Brent crude oil prices rose more than $1 per barrel on Monday after Iran and six world powers fell short of reaching a deal on Tehran's nuclear program.
Sanctions against Iran have helped support Brent prices by removing more than 1 million barrels per day (bpd) of oil from world markets. Any rise in Iranian supply could push oil prices lower, analysts say.
Talks between Iran and western nations will resume on Nov. 20. In the meantime, Iran said it would allow United Nations inspectors "managed access" to a uranium mine and heavy-water plant within three months.
"If we do get an agreement, where they ease some of the sanctions, you'll see that reflected in the price of Brent," said Gene McGillian, analyst with Tradition Energy in Stamford, Connecticut. "Time will tell whether the Iranians will let people in to explore their nuclear sites."

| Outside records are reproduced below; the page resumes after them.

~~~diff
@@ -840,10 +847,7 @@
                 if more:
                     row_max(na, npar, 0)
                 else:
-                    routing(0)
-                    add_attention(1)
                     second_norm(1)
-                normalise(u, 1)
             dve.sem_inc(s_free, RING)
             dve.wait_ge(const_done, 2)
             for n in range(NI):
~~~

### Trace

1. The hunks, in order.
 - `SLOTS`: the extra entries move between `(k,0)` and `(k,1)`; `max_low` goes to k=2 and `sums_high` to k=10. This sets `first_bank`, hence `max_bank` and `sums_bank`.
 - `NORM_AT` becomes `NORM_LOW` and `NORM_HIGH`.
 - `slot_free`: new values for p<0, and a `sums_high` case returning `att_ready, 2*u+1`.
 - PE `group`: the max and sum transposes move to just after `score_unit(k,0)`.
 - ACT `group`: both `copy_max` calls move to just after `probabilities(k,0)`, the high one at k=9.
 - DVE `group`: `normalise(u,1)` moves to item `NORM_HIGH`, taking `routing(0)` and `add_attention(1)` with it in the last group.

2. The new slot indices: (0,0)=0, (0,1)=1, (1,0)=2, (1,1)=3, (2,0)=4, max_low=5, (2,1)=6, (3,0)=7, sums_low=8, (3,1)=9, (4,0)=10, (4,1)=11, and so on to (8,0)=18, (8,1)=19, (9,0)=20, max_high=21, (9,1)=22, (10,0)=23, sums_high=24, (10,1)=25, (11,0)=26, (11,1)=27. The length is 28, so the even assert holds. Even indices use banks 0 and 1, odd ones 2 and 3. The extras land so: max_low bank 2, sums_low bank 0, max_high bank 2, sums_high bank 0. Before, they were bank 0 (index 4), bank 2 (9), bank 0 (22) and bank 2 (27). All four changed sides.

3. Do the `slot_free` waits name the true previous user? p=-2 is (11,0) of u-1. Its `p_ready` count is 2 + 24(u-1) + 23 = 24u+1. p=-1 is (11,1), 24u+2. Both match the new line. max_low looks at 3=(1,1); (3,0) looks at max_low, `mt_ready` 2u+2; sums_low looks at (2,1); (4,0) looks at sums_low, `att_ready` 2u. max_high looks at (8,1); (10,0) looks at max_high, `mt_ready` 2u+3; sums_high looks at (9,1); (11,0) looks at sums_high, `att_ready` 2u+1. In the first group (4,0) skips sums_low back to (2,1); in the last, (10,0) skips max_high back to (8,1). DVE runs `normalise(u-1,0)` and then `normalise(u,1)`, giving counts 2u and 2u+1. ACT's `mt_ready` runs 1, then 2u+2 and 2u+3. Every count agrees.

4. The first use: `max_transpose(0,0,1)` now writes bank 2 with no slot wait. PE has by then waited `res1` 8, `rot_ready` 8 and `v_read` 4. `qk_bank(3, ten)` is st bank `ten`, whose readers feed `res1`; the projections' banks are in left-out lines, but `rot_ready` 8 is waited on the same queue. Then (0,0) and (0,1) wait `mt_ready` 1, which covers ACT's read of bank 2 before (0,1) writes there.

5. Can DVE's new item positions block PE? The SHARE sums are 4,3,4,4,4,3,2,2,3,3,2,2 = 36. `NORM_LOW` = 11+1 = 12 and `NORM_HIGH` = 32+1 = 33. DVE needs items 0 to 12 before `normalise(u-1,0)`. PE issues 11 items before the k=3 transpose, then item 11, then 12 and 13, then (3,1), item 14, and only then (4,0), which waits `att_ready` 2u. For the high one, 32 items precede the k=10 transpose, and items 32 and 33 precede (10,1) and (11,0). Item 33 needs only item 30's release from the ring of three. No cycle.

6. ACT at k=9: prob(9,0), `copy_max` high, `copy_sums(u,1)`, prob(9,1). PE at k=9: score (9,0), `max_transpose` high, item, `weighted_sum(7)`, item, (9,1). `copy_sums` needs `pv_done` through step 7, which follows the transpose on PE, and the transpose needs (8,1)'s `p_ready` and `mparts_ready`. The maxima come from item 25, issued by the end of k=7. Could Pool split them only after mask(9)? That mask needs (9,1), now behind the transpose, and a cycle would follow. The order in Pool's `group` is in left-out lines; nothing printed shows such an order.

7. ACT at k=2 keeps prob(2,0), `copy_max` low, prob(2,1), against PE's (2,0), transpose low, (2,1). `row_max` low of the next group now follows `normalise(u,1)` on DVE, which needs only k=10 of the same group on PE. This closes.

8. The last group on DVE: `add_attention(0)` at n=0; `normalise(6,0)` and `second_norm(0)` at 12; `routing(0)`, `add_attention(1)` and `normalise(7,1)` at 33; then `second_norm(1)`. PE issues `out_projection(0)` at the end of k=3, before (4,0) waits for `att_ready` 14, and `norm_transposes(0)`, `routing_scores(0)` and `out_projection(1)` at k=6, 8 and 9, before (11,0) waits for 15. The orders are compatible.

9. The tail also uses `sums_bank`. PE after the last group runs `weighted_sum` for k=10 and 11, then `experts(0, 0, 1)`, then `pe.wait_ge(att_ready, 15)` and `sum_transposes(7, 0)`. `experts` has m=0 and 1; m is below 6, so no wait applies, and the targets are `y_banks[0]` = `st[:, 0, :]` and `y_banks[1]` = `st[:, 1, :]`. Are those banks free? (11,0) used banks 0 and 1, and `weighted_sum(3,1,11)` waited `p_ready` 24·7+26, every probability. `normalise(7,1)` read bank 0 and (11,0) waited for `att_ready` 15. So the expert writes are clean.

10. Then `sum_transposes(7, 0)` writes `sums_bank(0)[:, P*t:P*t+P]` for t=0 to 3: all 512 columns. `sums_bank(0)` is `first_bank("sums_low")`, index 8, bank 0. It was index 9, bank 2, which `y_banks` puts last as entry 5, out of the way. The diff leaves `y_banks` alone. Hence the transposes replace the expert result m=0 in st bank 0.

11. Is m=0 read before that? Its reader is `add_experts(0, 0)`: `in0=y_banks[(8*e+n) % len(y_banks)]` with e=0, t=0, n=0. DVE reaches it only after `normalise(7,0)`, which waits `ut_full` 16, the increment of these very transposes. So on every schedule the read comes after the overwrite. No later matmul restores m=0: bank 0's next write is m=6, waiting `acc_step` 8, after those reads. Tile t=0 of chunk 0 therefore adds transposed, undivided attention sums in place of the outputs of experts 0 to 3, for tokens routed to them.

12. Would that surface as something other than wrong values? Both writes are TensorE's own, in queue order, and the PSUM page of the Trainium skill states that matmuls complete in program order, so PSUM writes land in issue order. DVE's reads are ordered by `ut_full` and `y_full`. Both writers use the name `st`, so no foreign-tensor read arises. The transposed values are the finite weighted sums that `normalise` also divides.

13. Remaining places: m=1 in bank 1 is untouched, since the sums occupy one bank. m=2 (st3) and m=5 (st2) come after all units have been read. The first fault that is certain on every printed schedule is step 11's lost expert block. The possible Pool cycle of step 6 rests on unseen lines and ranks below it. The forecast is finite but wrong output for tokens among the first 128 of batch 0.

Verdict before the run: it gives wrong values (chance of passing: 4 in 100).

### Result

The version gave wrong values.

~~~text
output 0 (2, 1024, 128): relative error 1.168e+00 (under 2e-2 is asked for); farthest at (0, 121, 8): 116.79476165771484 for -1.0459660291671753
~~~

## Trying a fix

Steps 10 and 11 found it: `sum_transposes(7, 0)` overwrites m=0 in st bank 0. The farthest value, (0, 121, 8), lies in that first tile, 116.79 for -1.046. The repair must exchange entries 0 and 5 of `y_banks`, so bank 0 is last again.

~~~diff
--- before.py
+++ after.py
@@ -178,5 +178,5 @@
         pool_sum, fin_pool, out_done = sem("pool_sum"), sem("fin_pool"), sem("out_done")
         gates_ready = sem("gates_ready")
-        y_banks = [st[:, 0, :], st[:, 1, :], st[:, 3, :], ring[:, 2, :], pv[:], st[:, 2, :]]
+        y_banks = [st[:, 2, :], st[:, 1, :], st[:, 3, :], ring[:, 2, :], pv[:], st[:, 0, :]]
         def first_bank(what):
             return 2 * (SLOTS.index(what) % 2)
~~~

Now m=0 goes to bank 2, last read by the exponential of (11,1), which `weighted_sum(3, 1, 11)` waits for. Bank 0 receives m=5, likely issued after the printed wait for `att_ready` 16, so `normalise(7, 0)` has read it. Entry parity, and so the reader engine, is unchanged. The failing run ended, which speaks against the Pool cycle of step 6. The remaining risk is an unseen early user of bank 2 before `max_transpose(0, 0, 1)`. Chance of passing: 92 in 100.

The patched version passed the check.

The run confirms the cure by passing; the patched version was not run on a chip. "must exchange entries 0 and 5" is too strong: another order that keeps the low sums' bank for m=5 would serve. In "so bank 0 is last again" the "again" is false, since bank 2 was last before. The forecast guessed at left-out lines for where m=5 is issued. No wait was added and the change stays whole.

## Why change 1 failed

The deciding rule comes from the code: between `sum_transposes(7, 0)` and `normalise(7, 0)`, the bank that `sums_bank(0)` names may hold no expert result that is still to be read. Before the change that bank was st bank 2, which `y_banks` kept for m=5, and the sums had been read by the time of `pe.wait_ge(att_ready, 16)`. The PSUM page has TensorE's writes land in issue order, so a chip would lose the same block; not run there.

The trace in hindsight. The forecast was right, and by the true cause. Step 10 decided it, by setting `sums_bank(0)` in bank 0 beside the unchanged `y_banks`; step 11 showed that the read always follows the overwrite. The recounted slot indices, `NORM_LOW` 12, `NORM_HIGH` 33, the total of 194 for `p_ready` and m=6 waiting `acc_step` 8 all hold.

Brent settled $1.28 per barrel higher at $106.40, after trading as high as $106.47. On Friday, Brent hit a four-month low, then rebounded to close the day up $1.66 but posted a fourth straight weekly decline.
U.S. crude settled 54 cents higher at $95.14 a barrel, after touching a high of $95.38. The contract breached the 10-day moving average of $95.26 in intraday trading for the first time in three weeks.
Brent prices was supported by traders covering short positions ahead of the December contract expiry on Thursday. Money managers cut their net long position for the second week in a row, government data showed on Friday.
"Ultimately we were oversold," said Rich Ilczyszyn, chief market strategist at iitrader.com in Chicago. "We're getting close to expiration. If you're short, you have to buy it back."
Brent's premium over U.S. oil futures <CL-LCO1=R> widened by 74 cents to settled at $11.26 per barrel. During the session it widened by as much as $1.17 per barrel to $11.69.
Oil also got a lift from stronger gasoline prices. The front-month RBOB contract settled above the 10-and-15 day moving averages, 4.31 cents higher, at $2.5965 per gallon.
Oil was also supported by a weaker dollar. The dollar index was off a two-month high and down 0.3 percent at 81.092. A weaker dollar makes commodities priced in the greenback less expensive for overseas investors.
Talks that included the United States, Russia, China, Britain, Germany, France and Iran ended in Geneva on Saturday failing to produce an agreement on Iran's nuclear program.
France hinted the proposal under discussion did not sufficiently neutralize the threat of an Iranian nuclear bomb. British Foreign Secretary William Hague said there will be pressure to intensify sanctions on Iran if no nuclear deal is reached.
U.S. Secretary of State John Kerry said he hoped an agreement on Iran's disputed nuclear program would be signed within months.
Oil found some support from Chinese data pointing to higher fuel demand as the economy there accelerates. China's implied oil demand inched up 0.3 percent in October from a year earlier.
In Libya, tensions remained high after an autonomy movement in the east said on Sunday it had formed a regional oil company to start selling crude after seizing several ports.
U.S. OIL DATA DELAYED
Key U.S. oil inventory data this week will be delayed a day by the Veterans Day holiday on Monday.
Industry group the American Petroleum Institute will release oil inventory data on Wednesday at 4:30 p.m. EST and the U.S. Energy Information Administration will publish its data on Thursday at 11:00 a.m.
U.S. crude oil stockpiles were seen rising by 1.6 million barrels last week, while distillates and gasoline inventories were expected to have declined, according to a preliminary poll of Reuters analysts.